A ideia é que o poder de decisão sobre o custo desse tipo de crédito fique com um órgão vocacionado para a análise da conjuntura econômica.
Compõem o CMN os titulares dos ministérios da Fazenda e do Planejamento e Orçamento e da presidência do Banco Central – que, atualmente, são Fernando Haddad, Simone Tebet e Gabriel Galípolo.

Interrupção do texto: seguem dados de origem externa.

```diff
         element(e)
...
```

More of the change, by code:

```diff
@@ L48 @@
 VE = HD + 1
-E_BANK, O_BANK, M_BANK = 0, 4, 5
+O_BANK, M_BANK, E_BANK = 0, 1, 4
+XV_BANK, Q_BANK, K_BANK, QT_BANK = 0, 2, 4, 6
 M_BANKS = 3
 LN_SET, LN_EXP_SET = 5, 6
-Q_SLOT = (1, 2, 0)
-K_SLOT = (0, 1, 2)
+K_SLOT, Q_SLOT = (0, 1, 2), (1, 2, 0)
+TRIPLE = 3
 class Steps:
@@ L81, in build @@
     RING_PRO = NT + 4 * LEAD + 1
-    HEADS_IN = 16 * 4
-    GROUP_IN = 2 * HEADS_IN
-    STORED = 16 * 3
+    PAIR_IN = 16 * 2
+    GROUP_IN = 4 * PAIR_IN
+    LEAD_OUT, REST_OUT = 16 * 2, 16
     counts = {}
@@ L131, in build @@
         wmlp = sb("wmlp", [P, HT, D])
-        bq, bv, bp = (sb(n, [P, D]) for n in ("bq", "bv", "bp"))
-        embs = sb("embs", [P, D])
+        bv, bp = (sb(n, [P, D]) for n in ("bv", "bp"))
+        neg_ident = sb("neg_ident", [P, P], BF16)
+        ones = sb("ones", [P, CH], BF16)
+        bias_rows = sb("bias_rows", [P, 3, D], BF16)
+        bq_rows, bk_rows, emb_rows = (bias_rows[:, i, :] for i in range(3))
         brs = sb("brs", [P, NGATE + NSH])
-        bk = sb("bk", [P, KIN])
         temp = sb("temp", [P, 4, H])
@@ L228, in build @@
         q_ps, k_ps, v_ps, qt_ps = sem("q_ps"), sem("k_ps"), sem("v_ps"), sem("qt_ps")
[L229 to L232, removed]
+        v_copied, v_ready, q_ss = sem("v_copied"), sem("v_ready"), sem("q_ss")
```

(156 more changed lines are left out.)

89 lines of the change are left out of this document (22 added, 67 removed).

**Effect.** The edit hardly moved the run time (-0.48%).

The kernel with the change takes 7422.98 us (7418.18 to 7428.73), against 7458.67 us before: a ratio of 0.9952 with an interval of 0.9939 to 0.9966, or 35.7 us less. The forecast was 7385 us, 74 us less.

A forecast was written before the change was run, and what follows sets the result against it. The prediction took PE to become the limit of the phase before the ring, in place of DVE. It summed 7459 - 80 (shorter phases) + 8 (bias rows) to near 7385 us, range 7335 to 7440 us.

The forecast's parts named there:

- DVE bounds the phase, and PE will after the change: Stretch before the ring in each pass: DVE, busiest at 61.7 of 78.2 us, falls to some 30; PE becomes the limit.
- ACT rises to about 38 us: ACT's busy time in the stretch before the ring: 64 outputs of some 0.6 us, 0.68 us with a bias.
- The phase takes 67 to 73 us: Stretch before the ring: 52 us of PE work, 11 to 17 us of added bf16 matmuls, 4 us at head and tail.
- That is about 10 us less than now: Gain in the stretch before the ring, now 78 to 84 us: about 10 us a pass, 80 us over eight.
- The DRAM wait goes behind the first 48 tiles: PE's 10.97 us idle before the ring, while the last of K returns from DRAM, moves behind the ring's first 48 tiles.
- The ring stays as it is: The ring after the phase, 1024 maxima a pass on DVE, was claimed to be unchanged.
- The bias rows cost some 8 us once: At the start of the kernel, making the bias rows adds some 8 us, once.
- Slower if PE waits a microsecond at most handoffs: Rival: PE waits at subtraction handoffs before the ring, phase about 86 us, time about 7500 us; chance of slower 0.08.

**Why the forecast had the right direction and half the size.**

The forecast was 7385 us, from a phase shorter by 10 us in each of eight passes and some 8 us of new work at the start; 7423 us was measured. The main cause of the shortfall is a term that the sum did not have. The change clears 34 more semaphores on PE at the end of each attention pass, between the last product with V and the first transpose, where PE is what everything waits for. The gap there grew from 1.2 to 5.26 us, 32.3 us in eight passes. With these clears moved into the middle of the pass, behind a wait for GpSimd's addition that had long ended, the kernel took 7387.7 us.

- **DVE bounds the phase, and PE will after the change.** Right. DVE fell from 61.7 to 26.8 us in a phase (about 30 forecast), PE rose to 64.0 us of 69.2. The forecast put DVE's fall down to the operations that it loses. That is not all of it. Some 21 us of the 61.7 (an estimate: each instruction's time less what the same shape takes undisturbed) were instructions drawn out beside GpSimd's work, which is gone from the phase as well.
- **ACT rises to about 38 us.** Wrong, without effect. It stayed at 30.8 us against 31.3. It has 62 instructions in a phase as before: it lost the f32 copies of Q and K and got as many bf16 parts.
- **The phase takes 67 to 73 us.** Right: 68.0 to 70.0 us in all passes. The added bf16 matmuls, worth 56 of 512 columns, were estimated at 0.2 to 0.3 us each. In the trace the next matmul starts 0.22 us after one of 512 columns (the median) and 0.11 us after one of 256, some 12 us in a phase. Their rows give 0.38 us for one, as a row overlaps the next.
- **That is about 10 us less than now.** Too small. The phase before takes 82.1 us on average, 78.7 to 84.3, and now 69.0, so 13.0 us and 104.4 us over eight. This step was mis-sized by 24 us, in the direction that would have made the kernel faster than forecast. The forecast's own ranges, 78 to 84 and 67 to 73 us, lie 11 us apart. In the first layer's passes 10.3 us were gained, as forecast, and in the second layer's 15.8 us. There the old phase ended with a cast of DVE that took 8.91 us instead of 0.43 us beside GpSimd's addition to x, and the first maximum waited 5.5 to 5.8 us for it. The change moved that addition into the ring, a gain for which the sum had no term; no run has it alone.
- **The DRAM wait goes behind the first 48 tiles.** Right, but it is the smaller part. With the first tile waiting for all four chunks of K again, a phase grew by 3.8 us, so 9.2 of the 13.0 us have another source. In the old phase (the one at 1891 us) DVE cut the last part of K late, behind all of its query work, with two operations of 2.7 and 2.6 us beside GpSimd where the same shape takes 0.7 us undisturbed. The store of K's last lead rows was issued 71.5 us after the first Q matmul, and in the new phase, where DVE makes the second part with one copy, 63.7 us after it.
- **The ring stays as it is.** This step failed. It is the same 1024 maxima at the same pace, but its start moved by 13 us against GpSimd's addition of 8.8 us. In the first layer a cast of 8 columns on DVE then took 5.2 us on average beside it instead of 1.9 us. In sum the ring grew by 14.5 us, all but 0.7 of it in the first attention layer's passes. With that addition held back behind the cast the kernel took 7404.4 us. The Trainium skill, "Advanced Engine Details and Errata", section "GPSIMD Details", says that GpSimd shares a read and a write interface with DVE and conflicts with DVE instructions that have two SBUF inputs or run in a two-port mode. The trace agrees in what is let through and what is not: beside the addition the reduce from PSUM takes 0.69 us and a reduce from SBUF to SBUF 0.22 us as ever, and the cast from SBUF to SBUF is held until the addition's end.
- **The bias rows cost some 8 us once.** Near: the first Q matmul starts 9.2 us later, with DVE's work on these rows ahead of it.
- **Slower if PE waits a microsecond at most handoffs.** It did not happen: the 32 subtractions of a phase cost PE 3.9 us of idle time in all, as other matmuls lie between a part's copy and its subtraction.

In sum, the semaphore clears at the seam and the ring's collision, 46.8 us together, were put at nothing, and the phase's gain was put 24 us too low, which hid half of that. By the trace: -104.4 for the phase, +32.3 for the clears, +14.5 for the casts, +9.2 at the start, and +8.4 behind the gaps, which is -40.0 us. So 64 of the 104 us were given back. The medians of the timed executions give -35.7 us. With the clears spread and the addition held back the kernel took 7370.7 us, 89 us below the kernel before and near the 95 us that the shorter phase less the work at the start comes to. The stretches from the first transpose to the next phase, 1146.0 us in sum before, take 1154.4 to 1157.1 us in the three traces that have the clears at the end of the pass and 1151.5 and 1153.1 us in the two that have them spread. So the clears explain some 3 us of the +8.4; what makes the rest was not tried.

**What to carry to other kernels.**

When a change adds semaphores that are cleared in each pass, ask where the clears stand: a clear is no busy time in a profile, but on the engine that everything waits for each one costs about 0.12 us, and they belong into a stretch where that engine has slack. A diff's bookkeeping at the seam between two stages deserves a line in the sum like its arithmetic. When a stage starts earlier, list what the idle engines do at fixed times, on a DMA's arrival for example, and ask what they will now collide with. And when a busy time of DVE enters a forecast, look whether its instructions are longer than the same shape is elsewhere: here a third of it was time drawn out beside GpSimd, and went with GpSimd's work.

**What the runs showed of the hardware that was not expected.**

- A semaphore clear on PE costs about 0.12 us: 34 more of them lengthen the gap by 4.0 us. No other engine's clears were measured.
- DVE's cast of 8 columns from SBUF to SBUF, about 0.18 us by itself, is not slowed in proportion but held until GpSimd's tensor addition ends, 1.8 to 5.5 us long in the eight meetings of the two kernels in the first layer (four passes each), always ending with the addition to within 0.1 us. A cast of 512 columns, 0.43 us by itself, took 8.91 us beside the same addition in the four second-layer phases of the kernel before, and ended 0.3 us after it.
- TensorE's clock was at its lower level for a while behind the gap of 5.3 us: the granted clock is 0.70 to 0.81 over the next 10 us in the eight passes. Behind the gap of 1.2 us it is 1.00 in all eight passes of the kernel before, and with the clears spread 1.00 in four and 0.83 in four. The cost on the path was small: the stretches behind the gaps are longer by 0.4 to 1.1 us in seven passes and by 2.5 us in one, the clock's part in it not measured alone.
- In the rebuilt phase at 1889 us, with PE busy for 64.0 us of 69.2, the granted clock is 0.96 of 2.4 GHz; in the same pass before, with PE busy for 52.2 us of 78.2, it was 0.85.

A oportunidade enxergada pelos defensores da mudança é a MP 1.292 de 2025, do chamado consignado CLT. O Congresso deve instalar a comissão mista que vai analisar a proposta na próxima quarta-feira.
Uma possibilidade seria aprovar uma emenda ao texto para transferir a função ao CMN.
Hoje, o poder de definir o teto de juros das diferentes linhas de empréstimo consignado está espalhado por alguns ministérios.
Cabe ao Conselho Nacional da Previdência Social (CNPS), presidido pelo ministro da Previdência Social, Wolney Queiroz, fixar o juro máximo cobrado no consignado para pensionistas e aposentados do INSS.
A ministra da Gestão e Inovação, Esther Dweck, é quem decide o teto para os empréstimos consignados contraídos por servidores públicos federais.
Na modalidade do consignado para beneficiários do BPC-Loas, a decisão cabe ao ministro do Desenvolvimento Social e Combate à Fome, Wellington Dias.
Já no consignado de adiantamento do saque-aniversário do FGTS, é o ministro do Trabalho, Luiz Marinho, que tem a palavra final sobre o juro máximo.
Atualmente, o teto de juros no consignado para aposentados do INSS é de 1,85% ao mês. No consignado de servidores públicos federais, o limite está fixado em 1,80% ao mês.
Segundo os defensores da transferência da decisão para o CMN, o teto “achatado” de juros faz com que, a partir de uma modelagem de risco de crédito, os bancos priorizem conceder empréstimos nessas linhas para quem ganha mais e tem menos idade – restringindo o acesso a crédito para uma parcela considerável do público-alvo desses consignados.
Ainda de acordo com essa lógica, com os contratos de juros futuros de dois anos beirando os 15% e a regra do Banco Central que proíbe que qualquer empréstimo consignado tenha rentabilidade negativa, a tendência é que o universo de tomadores elegíveis para os quais os bancos estejam dispostos a emprestar fique cada vez menor.